En efecto, rematado ya su juicio, vino a dar en el más extraño pensamiento que jamás
dio loco en el mundo, y fue que le pareció convenible y necesario, así para el aumento
de su honra, como para el servicio de su república, hacerse caballero andante, e irse
por todo el mundo con sus armas y caballo a buscar las aventuras, y a ejercitarse en
todo aquello que él había leído, que los caballeros andantes se ejercitaban,
deshaciendo todo género de agravio, y poniéndose en ocasiones y peligros, donde
acabándolos, cobrase eterno nombre y fama.
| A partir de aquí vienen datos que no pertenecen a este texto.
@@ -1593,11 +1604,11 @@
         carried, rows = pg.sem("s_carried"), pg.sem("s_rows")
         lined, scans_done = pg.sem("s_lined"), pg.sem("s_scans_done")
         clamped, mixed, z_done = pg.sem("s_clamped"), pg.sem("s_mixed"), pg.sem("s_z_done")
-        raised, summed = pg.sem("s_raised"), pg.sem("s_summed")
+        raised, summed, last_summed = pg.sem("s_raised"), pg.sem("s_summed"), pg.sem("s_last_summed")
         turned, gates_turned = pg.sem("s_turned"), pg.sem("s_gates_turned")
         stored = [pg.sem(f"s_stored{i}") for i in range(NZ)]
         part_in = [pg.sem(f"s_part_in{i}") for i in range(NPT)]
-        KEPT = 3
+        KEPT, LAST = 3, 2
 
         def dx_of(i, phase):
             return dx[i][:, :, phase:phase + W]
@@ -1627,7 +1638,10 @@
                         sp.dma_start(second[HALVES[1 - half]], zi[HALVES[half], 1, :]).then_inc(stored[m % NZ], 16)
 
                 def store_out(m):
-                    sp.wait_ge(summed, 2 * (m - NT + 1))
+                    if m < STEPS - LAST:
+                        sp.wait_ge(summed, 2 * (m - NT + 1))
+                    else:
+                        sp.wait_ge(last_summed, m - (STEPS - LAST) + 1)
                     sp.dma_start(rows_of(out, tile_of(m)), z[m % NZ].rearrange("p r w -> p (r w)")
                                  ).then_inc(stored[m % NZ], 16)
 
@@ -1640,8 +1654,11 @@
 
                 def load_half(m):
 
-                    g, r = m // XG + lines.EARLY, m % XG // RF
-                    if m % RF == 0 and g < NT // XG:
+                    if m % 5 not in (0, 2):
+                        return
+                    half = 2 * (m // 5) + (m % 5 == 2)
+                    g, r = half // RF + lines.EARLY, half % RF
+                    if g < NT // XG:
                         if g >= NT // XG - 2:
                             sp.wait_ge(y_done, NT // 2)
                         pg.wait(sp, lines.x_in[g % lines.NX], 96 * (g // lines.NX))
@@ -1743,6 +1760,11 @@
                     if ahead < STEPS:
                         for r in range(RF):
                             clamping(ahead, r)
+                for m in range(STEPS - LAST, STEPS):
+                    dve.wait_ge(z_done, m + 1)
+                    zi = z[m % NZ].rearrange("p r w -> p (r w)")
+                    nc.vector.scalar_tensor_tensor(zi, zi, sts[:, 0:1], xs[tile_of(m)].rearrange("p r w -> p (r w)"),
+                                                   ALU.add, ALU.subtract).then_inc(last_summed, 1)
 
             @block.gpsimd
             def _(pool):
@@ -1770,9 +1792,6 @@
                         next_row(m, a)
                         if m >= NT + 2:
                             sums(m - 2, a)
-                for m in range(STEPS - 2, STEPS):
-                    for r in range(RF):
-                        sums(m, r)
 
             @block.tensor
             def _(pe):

Imaginábase el pobre ya coronado por el valor de su brazo por lo menos del imperio
de Trapisonda: y así con estos tan agradables pensamientos, llevado del estraño
gusto que en ellos sentía, se dió priesa a poner en efecto lo que deseaba. Y lo primero
que hizo, fue limpiar unas armas, que habían sido de sus bisabuelos, que, tomadas de
orín y llenas de moho, luengos siglos había que estaban puestas y olvidadas en un
rincón. Limpiólas y aderezólas lo mejor que pudo; pero vió que tenían una gran falta, y
era que no tenía celada de encaje, sino morrión simple; mas a esto suplió su industria,
porque de cartones hizo un modo de media celada, que encajada con el morrión,
hacía una apariencia de celada entera. Es verdad que para probar si era fuerte, y
podía estar al riesgo de una cuchillada, sacó su espada, y le dió dos golpes, y con el
primero y en un punto deshizo lo que había hecho en una semana: y no dejó de
parecerle mal la facilidad con que la había hecho pedazos, y por asegurarse de este
peligro, lo tornó a hacer de nuevo, poniéndole unas barras de hierro por de dentro de
tal manera, que él quedó satisfecho de su fortaleza; y, sin querer hacer nueva
experiencia de ella, la diputó y tuvo por celada finísima de encaje. Fue luego a ver a su
rocín, y aunque tenía más cuartos que un real, y más tachas que el caballo de Gonela,
que tantum pellis, et ossa fuit, le pareció que ni el Bucéfalo de Alejandro, ni Babieca el
del Cid con él se igualaban. Cuatro días se le pasaron en imaginar qué nombre le
podría: porque, según se decía él a sí mismo, no era razón que caballo de caballero
tan famoso, y tan bueno él por sí, estuviese sin nombre conocido; y así procuraba
acomodársele, de manera que declarase quien había sido, antes que fuese de
caballero andante, y lo que era entones: pues estaba muy puesto en razón, que
mudando su señor estado, mudase él también el nombre; y le cobrase famoso y de
estruendo, como convenía a la nueva orden y al nuevo ejercicio que ya profesaba: y
así después de muchos nombres que formó, borró y quitó, añadió, deshizo y tornó a
hacer en su memoria e imaginación, al fin le vino a llamar ROCINANTE, nombre a su
parecer alto, sonoro y significativo de lo que había sido cuando fue rocín, antes de lo
que ahora era, que era antes y primero de todos los rocines del mundo. Puesto
nombre y tan a su gusto a su caballo, quiso ponérsele a sí mismo, y en este
pensamiento, duró otros ocho días, y al cabo se vino a llamar DON QUIJOTE, de
donde como queda dicho, tomaron ocasión los autores de esta tan verdadera historia,
que sin duda se debía llamar Quijada, y no Quesada como otros quisieron decir. Pero
acordándose que el valeroso Amadís, no sólo se había contentado con llamarse
Amadís a secas, sino que añadió el nombre de su reino y patria, por hacerla famosa, y
se llamó Amadís de Gaula, así quiso, como buen caballero, añadir al suyo el nombre
de la suya, y llamarse DON QUIJOTE DE LA MANCHA, con que a su parecer
declaraba muy al vivo su linaje y patria, y la honraba con tomar el sobrenombre della.